You can do this by shifting the focus of your essay away from you and how you felt about being in a new environment overseas to how what you learned about your host culture impacted your way of thinking. For example, perhaps while studying in Beijing, you learned how to adapt from your background in an individual-oriented culture to navigate a group-oriented culture and build meaningful relationships. Or perhaps while in Australia, you came to learn about your own cultural style while butting heads with a more relaxed classmate.

2. Emphasize your Leadership Skills

Language learning abroadUniversities are looking for students who are going to thrive both academically and socially and become leaders in their fields of study, career fields, and communities. To this end, college admissions officers place a large emphasis on selecting students who have demonstrated their leadership abilities.

As a high school study abroad alumni, there are several ways you can use your experience to demonstrate your leadership skills. First of all, many study abroad programs have leadership components tied into the plan for learning.
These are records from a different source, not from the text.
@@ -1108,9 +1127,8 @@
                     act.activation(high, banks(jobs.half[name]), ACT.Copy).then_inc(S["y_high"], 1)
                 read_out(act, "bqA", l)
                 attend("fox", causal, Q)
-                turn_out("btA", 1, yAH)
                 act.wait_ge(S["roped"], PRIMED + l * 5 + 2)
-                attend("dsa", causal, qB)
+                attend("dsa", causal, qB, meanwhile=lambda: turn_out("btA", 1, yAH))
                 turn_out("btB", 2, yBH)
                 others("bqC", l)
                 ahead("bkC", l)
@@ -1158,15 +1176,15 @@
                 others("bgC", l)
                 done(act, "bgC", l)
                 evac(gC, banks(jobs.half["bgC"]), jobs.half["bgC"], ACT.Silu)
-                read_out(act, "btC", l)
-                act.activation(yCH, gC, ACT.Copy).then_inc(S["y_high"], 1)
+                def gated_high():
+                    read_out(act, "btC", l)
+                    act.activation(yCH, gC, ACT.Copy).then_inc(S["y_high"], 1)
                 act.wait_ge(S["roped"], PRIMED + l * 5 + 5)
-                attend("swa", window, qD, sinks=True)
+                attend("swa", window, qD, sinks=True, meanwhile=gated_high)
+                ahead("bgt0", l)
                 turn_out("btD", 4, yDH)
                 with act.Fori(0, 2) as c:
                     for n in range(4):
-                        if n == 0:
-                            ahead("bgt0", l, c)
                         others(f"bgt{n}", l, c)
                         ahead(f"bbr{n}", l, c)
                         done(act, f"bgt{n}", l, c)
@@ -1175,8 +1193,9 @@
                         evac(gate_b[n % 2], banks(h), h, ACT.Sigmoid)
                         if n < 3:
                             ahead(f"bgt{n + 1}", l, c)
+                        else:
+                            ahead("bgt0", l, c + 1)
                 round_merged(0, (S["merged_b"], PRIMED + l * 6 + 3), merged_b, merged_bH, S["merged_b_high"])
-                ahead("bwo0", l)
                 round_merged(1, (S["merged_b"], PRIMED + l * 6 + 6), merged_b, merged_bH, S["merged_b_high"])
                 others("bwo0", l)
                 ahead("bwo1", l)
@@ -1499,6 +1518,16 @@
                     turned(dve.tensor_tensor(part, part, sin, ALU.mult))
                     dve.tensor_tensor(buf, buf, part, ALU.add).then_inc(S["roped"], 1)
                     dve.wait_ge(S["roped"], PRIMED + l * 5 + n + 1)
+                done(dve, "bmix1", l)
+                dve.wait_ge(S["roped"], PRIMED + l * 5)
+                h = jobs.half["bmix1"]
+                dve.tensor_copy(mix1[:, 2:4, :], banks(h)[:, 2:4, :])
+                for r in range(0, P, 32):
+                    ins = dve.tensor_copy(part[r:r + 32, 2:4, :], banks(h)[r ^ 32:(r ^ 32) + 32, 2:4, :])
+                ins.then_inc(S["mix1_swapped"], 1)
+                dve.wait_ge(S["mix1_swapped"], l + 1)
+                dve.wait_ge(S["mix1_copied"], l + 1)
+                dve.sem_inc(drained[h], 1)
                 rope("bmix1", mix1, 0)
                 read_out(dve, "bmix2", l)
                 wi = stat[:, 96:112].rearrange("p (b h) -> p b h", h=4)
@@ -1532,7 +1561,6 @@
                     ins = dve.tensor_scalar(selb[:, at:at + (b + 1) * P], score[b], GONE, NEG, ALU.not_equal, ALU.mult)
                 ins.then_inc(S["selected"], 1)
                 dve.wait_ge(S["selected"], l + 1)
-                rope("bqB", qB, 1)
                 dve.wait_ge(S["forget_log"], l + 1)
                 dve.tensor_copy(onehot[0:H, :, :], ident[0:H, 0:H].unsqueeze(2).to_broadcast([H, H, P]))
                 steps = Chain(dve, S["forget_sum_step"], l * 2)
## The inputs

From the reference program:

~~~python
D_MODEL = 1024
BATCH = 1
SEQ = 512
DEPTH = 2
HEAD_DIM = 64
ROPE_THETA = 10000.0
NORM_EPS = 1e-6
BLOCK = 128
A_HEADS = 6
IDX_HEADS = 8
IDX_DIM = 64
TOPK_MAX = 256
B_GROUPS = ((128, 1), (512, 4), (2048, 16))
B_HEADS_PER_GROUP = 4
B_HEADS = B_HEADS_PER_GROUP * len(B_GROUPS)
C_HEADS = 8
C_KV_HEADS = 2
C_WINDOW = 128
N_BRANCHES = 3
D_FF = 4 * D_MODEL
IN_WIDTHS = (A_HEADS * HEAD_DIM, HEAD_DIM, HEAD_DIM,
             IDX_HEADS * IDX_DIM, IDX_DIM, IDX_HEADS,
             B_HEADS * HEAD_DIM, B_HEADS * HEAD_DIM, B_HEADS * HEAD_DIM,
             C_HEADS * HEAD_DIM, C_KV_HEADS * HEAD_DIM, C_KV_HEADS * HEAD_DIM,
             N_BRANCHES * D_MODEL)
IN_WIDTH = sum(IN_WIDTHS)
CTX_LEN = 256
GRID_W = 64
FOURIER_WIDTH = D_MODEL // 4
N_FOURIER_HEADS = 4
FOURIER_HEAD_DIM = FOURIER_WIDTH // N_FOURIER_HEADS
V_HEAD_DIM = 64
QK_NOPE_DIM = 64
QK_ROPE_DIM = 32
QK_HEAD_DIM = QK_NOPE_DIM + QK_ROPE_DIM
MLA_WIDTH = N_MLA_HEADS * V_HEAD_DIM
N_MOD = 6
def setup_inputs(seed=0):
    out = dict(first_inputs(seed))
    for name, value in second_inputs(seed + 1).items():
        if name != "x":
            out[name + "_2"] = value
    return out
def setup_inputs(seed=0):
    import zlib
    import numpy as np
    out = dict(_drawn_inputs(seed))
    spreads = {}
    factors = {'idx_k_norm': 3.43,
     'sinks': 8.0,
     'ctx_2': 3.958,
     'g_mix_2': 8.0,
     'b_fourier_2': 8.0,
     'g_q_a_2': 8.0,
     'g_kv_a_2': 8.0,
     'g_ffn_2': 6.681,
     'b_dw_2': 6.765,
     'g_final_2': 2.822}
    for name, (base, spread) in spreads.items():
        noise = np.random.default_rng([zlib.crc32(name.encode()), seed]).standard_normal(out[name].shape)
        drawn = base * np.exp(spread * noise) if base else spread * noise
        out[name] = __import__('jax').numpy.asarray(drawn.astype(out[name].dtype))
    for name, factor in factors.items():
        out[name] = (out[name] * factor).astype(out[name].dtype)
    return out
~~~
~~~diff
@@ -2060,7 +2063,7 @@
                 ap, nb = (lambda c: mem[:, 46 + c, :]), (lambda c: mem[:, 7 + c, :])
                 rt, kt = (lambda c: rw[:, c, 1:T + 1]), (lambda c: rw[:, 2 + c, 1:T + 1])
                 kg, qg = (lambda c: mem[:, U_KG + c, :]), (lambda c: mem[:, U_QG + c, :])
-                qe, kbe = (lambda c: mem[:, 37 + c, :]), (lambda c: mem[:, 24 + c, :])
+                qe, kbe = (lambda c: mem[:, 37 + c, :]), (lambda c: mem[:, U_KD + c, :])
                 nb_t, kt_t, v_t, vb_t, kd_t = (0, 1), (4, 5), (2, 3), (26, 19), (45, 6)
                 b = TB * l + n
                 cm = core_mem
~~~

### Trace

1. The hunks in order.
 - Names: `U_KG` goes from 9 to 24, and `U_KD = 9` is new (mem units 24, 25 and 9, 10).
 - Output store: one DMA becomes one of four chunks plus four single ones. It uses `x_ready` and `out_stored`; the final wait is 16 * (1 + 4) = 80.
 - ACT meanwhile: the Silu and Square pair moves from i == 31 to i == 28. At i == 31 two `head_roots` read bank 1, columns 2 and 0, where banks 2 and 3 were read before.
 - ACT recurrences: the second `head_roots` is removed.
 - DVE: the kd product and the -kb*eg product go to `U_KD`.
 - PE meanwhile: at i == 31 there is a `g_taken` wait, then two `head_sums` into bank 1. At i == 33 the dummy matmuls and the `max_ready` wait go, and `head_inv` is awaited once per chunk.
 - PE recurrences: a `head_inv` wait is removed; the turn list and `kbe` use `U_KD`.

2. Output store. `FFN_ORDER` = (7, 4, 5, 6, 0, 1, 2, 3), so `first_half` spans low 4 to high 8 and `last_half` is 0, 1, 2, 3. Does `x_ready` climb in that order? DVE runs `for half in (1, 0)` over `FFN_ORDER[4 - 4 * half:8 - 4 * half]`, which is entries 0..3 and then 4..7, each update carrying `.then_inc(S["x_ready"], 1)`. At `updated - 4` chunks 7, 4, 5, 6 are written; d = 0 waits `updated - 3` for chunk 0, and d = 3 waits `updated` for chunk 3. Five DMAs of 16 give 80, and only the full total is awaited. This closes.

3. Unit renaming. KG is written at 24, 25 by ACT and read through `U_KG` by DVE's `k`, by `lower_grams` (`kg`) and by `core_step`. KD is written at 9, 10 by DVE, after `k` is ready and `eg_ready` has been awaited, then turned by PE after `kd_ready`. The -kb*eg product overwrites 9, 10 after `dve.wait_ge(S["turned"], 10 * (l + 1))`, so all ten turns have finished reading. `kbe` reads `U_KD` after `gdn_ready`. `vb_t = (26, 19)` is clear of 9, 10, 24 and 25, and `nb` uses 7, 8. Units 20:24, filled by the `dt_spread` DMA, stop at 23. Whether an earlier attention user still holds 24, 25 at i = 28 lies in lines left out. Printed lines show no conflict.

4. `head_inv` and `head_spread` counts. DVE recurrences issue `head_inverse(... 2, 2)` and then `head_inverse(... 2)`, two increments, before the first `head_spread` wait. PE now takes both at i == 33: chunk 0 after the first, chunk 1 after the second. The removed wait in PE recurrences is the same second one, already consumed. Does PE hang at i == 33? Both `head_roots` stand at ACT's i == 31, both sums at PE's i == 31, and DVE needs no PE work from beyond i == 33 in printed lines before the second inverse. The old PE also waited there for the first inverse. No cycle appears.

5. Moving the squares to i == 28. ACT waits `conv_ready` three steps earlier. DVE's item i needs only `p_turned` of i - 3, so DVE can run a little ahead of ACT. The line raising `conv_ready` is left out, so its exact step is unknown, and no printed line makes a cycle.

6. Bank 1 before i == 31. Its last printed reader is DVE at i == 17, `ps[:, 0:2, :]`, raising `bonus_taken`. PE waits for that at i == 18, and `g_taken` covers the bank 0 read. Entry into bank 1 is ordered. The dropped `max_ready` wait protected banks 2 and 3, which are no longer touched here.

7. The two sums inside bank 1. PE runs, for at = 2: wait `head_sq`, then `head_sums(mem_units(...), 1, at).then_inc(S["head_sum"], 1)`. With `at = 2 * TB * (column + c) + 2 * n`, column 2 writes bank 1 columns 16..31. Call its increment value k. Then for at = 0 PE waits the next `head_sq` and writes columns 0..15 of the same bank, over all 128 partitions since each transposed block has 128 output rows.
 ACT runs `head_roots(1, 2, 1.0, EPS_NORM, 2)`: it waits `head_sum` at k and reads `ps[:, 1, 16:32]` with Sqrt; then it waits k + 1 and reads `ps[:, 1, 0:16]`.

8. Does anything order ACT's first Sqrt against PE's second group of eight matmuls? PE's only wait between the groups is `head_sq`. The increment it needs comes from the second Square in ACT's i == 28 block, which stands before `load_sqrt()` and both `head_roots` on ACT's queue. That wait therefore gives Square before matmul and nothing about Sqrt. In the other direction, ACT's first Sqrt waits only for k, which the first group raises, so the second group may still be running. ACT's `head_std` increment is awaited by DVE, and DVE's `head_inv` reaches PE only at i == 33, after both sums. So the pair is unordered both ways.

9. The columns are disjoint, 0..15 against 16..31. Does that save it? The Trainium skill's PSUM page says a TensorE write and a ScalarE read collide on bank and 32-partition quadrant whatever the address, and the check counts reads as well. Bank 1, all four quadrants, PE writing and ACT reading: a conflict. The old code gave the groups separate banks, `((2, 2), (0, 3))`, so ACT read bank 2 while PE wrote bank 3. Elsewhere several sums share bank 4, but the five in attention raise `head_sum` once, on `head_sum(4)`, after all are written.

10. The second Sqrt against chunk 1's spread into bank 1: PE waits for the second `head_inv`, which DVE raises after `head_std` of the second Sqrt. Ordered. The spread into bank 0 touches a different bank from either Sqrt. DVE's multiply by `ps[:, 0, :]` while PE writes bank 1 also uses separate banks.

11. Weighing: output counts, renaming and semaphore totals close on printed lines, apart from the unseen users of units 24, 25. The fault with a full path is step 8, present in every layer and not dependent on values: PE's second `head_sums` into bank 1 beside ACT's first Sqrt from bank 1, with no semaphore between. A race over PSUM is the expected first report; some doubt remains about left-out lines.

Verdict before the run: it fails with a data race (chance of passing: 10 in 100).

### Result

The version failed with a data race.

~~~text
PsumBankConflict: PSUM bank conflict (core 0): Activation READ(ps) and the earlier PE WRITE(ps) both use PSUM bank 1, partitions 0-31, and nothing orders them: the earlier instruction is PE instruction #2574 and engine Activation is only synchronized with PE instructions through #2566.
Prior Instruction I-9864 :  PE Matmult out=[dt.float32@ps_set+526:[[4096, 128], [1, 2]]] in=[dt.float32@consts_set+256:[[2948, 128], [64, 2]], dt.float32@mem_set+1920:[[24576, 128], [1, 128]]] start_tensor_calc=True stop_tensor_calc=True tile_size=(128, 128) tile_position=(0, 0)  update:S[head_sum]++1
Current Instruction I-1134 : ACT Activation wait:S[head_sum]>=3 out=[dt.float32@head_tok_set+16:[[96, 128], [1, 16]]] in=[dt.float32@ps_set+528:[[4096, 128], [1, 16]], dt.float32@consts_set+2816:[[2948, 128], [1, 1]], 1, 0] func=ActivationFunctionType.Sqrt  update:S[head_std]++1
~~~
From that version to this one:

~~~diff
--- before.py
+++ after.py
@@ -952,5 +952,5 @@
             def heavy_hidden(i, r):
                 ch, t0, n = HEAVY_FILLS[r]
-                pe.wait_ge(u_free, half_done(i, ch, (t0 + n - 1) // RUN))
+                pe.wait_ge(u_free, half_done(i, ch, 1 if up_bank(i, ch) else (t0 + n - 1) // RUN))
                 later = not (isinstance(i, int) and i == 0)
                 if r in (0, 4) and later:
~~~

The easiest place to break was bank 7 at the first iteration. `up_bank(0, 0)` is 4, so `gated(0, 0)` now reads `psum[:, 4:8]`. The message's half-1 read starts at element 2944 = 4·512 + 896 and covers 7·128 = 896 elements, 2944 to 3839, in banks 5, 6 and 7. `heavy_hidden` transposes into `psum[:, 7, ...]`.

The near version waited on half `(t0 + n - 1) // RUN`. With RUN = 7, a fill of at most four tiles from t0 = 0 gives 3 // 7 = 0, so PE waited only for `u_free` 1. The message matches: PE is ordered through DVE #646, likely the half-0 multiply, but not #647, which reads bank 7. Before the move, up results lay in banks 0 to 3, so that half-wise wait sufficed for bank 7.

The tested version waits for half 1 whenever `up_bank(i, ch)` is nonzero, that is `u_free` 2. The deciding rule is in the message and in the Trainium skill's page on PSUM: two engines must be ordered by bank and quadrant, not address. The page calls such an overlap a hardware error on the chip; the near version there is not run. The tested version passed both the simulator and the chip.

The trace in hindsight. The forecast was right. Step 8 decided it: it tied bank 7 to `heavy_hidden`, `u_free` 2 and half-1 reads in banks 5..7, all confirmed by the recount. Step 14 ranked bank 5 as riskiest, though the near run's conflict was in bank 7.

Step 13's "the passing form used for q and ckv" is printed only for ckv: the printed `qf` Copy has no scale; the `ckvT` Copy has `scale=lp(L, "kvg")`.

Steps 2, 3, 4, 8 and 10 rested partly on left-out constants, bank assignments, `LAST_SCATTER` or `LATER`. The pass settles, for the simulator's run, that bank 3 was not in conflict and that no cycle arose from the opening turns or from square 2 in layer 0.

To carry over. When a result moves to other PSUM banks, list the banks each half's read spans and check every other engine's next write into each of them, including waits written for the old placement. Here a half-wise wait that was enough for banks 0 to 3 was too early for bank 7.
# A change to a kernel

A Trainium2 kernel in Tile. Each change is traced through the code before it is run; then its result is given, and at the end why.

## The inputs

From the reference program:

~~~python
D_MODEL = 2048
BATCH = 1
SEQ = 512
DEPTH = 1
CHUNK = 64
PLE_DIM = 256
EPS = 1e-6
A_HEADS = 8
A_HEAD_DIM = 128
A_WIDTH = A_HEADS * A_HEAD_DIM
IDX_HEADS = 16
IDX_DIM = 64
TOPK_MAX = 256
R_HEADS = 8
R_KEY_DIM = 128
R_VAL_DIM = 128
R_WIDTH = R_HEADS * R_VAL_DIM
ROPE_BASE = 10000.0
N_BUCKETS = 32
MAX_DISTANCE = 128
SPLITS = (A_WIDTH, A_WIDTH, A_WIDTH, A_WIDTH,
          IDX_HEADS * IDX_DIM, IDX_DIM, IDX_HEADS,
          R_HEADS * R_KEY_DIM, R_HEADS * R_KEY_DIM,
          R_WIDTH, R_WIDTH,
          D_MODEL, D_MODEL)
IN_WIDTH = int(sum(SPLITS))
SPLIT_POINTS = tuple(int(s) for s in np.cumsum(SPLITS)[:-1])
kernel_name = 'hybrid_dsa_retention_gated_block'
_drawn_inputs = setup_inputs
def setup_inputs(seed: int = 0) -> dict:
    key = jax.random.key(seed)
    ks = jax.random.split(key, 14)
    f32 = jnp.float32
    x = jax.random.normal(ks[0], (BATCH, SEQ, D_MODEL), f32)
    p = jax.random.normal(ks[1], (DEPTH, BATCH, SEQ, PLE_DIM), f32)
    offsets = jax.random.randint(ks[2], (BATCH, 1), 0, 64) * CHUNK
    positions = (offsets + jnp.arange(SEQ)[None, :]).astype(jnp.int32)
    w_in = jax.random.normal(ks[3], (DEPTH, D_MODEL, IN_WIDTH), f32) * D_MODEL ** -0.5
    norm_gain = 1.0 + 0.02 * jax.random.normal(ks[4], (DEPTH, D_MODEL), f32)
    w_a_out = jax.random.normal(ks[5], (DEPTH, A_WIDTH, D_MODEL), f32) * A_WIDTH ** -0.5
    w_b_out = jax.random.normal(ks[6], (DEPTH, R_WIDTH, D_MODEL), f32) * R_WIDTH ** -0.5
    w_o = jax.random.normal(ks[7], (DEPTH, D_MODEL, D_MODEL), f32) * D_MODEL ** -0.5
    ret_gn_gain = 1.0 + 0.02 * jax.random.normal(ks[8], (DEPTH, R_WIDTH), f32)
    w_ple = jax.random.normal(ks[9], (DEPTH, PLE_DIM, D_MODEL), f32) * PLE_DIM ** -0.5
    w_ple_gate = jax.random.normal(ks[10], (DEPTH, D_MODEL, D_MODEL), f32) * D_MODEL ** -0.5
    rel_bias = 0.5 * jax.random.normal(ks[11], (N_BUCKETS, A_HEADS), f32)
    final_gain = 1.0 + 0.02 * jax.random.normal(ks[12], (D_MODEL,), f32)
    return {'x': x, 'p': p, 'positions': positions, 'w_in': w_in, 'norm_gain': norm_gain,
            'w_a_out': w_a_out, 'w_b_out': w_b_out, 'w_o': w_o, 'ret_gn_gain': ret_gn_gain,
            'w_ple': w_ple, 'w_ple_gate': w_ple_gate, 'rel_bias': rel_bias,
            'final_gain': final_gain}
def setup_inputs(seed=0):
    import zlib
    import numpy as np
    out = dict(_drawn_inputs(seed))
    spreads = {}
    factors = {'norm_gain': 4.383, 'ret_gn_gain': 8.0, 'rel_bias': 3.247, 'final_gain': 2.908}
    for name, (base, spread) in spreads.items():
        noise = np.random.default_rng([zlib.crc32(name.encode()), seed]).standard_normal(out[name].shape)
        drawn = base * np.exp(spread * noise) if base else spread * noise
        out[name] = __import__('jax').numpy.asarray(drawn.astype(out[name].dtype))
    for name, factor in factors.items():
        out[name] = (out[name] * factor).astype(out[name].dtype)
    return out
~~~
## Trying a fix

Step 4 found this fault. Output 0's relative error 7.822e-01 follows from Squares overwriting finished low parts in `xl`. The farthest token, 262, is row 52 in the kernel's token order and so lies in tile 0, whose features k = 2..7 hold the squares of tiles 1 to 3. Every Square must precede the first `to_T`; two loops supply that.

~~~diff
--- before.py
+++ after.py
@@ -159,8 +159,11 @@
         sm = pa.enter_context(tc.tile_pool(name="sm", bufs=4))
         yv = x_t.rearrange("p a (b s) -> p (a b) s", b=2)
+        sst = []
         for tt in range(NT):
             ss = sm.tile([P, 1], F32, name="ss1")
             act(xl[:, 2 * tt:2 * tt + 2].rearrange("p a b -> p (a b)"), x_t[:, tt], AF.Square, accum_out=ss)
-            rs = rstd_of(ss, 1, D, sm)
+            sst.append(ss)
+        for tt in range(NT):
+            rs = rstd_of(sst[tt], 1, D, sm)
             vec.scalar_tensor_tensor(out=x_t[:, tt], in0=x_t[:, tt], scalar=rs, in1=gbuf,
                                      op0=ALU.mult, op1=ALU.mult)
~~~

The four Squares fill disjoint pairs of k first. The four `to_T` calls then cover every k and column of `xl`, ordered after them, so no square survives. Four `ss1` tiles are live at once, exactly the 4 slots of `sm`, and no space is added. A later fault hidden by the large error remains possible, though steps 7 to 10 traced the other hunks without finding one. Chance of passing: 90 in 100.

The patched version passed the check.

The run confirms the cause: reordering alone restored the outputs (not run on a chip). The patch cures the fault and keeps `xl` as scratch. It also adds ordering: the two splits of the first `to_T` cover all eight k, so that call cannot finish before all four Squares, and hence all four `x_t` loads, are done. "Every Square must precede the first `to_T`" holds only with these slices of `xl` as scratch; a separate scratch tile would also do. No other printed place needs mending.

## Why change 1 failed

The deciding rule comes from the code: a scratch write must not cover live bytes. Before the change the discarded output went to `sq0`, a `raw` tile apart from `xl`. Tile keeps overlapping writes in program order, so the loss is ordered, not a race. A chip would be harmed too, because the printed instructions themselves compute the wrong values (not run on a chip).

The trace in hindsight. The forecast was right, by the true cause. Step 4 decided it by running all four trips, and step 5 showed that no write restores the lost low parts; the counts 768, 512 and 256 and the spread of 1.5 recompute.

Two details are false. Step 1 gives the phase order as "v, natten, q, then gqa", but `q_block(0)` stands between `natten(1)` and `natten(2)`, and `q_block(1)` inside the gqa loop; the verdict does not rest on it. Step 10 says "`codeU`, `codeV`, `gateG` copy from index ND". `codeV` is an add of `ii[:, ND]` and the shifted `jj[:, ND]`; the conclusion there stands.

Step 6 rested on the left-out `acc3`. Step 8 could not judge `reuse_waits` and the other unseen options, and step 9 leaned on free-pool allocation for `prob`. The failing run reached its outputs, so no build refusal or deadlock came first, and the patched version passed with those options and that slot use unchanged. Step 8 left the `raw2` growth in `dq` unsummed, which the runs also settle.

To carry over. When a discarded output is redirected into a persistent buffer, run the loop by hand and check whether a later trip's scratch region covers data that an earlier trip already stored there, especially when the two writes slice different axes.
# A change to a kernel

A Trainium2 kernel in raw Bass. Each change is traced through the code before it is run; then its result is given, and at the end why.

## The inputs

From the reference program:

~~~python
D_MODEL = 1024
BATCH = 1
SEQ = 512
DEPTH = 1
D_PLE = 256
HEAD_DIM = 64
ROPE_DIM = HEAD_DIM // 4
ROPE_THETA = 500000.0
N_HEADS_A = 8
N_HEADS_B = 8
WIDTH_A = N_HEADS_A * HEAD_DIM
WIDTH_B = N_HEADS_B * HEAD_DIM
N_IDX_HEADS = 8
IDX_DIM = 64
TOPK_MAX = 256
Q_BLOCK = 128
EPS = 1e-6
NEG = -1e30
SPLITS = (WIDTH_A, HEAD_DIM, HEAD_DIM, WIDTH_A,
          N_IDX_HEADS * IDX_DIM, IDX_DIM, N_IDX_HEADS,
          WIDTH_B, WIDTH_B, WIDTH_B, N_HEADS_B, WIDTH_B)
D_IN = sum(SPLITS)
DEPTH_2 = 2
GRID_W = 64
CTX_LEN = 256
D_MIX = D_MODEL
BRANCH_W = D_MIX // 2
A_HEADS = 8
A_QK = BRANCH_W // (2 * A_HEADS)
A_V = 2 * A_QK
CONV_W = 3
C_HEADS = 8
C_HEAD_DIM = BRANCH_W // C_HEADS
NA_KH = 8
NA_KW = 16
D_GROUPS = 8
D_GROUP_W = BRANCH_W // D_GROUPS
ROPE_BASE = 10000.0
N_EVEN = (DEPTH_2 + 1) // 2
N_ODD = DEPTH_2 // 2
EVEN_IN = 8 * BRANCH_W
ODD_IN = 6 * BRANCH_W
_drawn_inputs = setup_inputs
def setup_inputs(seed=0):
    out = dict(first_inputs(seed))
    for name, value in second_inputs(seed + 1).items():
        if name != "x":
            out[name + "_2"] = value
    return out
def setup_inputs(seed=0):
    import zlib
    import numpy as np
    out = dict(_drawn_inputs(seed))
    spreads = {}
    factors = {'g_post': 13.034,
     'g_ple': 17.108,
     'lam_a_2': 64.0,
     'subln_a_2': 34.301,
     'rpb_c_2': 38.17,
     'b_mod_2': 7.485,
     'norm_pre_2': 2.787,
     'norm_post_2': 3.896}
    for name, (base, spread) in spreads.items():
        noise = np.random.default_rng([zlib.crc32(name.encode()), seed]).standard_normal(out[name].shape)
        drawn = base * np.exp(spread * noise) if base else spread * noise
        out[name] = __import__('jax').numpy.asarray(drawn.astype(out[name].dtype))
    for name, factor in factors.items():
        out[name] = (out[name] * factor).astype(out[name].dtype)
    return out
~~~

Perhaps you led your coursemates while hiking through the mountains of Peru, organized student volunteers at an orphanage in Malaysia, or edited your school's newspaper in Australia.

If your time abroad didn't come with set leadership experiences, a little thinking outside the box is sure to afford many ways you can demonstrate leadership. Did you take the lead on a class project that also involved cross-cultural thinking? Or cultivate a successful relationship with a host family? Even things that may seem simple (now that you're an expert), such as navigating public transportation in a foreign city or taking a day trip on your own can be strong demonstrators of your leadership abilities.

3. Talk About your New Foreign Language Skills

Studying a foreign language is a requirement for many colleges, and many universities require students to continue language study as part of their degree requirements. If you studied a language abroad, you have developed a set of skills that will really help you stand out on your application. Just make sure you're honest about your actual proficiency level, and don't exaggerate.

Be sure to make note of your language skills in the language proficiency, other secondary schools, and extracurricular activities sections of your applications.

Language study can also be an excellent essay topic. To enhance your personal statement, try to focus on language interactions you had abroad out of the classroom - maybe a meaningful conversation you had with a local or something deep you learned while touring a foreign historical site - instead of writing about your experience learning out of a textbook.

4. Write About How it Enhanced Your Creative Thinking

Universities want to attract creative thinkers who will not just use a status-quo approach to academics, but come up with new ideas to solve problems in varying fields of study, the university community, and larger world.

Research published in the journal Applied Cognitive Psychology states that "cultural experiences from living abroad have wide-reaching benefits on students' creativity, including the facilitation of complex cognitive processes that promote creative thinking."

That's great news for you, but how can you make this clear on your college apps? You could state this research in an essay, or you could also write about how your time abroad changed the way you think and helped you approach life more creatively.